The Cost of Garbage Collection for State Machine Replication
Zhiying Liang, Vahab Jabrayilov, Aleksey Charapko, Abutalib Aghayev
TL;DR
The paper tackles the problem of GC overhead in cloud-based state machine replication by building Replicant, a MultiPaxos-based in-memory KV store, in C++, Java, Rust, and Go and evaluating it under realistic AWS/YCSB workloads. It combines architectural design, implementation choices, and extensive experiments to quantify how GC affects throughput and tail latency, especially under memory and vCPU constraints. The key contributions are (1) a modular Replicant design implemented across four languages, (2) a systematic comparison of GC vs manual memory management in a production-like SMR system, and (3) practical insights into how language choice impacts long-term cloud costs and performance under cloud virtualization. The findings indicate that manual memory management can yield 1–2 orders of magnitude throughput benefits in tight tail-latency regimes and that cloud systems built with GC risk higher cloud costs and degraded tail latency at scale, guiding decisions for cloud system design and language selection.
Abstract
State Machine Replication (SMR) protocols form the backbone of many distributed systems. Enterprises and startups increasingly build their distributed systems on the cloud due to its many advantages, such as scalability and cost-effectiveness. One of the first technical questions companies face when building a system on the cloud is which programming language to use.

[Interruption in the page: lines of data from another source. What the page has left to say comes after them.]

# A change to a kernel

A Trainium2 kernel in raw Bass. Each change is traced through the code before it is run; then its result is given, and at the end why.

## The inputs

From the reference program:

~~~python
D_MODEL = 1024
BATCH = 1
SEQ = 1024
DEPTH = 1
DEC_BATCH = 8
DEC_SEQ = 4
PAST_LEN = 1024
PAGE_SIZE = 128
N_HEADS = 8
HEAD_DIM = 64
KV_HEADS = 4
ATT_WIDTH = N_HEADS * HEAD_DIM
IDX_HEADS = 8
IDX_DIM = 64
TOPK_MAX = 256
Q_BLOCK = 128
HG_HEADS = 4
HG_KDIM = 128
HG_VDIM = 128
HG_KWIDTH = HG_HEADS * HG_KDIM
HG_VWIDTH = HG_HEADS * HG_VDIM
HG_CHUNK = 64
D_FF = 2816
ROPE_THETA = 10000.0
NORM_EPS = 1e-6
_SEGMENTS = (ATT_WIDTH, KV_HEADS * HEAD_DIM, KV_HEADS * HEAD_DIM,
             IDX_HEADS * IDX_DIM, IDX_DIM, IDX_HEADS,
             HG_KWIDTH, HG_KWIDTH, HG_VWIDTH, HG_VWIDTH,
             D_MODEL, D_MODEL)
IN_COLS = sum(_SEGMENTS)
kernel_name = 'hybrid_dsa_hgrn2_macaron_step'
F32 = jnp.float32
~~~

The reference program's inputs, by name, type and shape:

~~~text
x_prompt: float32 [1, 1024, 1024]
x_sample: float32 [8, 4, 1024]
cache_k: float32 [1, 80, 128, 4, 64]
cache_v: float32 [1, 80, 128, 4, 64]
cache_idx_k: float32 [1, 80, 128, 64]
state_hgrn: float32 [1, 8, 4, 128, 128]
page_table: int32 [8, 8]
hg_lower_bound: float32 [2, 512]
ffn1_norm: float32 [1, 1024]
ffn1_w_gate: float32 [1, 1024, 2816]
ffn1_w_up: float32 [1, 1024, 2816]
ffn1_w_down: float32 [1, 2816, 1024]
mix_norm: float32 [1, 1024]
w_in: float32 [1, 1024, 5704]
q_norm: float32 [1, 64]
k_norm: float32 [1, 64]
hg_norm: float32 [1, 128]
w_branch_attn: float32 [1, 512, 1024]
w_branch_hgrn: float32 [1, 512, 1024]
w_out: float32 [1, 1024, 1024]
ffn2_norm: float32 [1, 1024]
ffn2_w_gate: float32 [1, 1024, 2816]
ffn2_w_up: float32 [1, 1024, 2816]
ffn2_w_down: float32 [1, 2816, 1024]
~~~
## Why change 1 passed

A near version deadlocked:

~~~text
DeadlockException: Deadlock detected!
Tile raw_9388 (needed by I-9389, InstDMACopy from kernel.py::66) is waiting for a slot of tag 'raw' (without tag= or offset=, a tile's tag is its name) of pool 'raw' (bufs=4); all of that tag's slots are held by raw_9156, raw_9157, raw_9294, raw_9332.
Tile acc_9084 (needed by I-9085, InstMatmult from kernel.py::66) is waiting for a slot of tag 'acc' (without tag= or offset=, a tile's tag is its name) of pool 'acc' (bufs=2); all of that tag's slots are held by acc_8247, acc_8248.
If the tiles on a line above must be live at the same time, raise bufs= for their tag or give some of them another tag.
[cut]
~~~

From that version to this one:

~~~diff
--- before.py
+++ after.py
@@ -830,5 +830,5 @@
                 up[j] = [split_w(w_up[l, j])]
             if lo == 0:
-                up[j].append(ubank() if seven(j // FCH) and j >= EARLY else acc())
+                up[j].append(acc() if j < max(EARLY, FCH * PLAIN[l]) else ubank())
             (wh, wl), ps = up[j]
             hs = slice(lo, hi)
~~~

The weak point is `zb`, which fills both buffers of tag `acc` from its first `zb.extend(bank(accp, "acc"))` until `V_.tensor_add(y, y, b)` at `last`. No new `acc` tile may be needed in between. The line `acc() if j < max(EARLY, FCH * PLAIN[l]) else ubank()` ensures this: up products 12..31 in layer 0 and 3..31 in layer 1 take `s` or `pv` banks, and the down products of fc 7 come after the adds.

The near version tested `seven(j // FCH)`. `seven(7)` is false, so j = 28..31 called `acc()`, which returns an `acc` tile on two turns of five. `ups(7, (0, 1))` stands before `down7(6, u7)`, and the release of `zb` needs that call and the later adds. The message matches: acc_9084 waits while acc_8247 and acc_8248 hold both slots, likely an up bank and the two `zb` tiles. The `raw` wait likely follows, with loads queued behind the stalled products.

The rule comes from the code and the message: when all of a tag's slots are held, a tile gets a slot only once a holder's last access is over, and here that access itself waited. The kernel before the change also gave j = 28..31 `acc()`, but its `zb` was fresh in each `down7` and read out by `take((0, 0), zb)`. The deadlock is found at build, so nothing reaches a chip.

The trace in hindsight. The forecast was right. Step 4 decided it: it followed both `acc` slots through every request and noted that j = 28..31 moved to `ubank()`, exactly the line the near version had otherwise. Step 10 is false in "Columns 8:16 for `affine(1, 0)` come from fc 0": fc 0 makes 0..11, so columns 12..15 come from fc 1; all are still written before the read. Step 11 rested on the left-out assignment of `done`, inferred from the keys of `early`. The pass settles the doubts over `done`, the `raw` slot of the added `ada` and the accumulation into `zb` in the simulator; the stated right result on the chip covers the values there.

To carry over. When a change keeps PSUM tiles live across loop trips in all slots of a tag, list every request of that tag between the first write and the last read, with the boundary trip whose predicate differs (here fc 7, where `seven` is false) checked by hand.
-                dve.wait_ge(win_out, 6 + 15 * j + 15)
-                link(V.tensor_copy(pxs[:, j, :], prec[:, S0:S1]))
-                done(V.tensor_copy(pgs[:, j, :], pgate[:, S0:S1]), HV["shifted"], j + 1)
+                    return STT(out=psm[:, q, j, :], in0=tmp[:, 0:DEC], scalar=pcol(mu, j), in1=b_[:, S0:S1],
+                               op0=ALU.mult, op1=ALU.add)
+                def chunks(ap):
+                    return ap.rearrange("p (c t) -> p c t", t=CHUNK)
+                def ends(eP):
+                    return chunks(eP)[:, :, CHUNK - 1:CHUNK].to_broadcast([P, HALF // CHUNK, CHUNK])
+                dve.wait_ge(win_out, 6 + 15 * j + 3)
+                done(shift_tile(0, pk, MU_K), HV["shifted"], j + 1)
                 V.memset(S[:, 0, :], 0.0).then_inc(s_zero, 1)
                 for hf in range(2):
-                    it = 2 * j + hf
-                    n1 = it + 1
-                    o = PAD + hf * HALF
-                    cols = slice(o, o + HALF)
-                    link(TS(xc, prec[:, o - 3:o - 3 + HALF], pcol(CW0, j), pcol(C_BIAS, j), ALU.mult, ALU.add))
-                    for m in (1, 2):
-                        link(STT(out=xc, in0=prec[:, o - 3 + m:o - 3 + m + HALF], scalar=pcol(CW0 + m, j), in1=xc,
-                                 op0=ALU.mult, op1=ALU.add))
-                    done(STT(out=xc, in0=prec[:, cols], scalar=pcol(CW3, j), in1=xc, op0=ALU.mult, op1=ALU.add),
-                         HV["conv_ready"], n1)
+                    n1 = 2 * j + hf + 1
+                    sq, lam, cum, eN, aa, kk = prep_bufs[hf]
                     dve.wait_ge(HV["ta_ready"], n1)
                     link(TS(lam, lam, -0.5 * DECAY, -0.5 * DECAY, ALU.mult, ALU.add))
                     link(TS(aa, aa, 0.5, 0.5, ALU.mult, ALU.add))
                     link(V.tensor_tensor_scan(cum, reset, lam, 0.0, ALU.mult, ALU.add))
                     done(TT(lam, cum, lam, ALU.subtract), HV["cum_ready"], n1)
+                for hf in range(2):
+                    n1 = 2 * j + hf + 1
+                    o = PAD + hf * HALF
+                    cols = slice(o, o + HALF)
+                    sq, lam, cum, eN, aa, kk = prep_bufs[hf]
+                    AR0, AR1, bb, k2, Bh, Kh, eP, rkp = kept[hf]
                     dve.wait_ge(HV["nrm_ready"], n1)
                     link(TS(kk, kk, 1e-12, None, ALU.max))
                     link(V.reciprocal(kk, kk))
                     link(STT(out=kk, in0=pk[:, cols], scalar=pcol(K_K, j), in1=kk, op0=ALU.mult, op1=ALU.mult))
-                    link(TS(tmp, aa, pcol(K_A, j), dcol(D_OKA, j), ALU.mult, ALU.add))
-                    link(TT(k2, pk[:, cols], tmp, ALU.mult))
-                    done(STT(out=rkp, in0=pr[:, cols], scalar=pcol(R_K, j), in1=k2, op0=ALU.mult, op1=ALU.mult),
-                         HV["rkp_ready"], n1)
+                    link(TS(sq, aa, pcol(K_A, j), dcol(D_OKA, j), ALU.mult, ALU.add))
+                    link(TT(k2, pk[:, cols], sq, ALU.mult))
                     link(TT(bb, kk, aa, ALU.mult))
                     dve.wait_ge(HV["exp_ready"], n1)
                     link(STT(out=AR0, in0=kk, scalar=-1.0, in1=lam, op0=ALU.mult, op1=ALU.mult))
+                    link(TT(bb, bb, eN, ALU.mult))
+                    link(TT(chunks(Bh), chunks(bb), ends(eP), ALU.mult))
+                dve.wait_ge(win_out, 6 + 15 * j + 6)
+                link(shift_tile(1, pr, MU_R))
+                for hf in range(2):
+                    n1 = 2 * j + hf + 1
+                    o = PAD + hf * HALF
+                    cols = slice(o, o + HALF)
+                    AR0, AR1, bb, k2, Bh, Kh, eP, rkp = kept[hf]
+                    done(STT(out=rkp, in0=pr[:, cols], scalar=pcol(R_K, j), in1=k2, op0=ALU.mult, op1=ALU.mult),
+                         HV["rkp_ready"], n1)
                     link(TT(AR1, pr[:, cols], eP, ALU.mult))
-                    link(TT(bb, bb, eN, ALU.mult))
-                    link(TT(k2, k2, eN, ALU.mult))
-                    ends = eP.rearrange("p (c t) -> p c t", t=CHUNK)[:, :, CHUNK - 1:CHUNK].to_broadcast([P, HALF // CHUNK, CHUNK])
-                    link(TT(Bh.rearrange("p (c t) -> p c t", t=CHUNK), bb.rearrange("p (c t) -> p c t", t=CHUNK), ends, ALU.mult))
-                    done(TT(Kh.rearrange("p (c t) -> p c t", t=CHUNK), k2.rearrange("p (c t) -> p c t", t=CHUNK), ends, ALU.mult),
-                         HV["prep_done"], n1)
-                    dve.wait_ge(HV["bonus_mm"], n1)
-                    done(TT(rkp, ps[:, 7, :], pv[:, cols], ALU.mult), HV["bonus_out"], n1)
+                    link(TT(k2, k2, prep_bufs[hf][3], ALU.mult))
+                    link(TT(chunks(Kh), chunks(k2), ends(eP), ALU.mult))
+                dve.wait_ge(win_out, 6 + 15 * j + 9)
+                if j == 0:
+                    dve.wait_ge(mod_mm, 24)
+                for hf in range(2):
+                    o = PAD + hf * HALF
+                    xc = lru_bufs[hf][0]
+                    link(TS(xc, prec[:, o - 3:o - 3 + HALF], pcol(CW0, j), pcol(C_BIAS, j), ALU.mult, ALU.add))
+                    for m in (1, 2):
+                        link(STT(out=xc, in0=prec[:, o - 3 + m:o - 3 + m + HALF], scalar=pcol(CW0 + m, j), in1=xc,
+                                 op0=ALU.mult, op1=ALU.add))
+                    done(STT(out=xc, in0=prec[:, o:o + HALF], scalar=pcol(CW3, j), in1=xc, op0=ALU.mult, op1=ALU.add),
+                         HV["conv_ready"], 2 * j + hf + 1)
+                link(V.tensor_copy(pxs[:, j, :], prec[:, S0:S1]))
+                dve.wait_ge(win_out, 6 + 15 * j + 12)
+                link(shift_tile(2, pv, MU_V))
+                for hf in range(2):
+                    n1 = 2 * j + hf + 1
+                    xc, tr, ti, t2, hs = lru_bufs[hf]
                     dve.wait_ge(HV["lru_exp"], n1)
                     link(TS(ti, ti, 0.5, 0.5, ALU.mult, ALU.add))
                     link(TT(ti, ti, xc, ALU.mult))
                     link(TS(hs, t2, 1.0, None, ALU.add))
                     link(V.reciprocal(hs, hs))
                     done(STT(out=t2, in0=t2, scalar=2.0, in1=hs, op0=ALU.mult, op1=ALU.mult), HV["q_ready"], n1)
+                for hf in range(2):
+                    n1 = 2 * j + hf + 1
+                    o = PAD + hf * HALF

Among many factors that go into this decision is whether to use a language with garbage collection (GC), such as Java or Go, or a language with manual memory management, such as C++ or Rust. Today, companies predominantly prefer languages with GC, like Go, Kotlin, or even Python, due to ease of development; however, there is no free lunch: GC costs resources (memory and CPU) and performance (long tail latencies due to GC pauses). While there have been anecdotal reports of reduced cloud cost and improved tail latencies when switching from a language with GC to a language with manual memory management, so far, there has not been a systematic study of the GC overhead of running an SMR-based cloud system. This paper studies the overhead of running an SMR-based cloud system written in a language with GC. To this end, we design from scratch a canonical SMR system -- a MultiPaxos-based replicated in-memory key-value store -- and we implement it in C++, Java, Rust, and Go. We compare the performance and resource usage of these implementations when running on the cloud under different workloads and resource constraints and report our results. Our findings have implications for the design of cloud systems.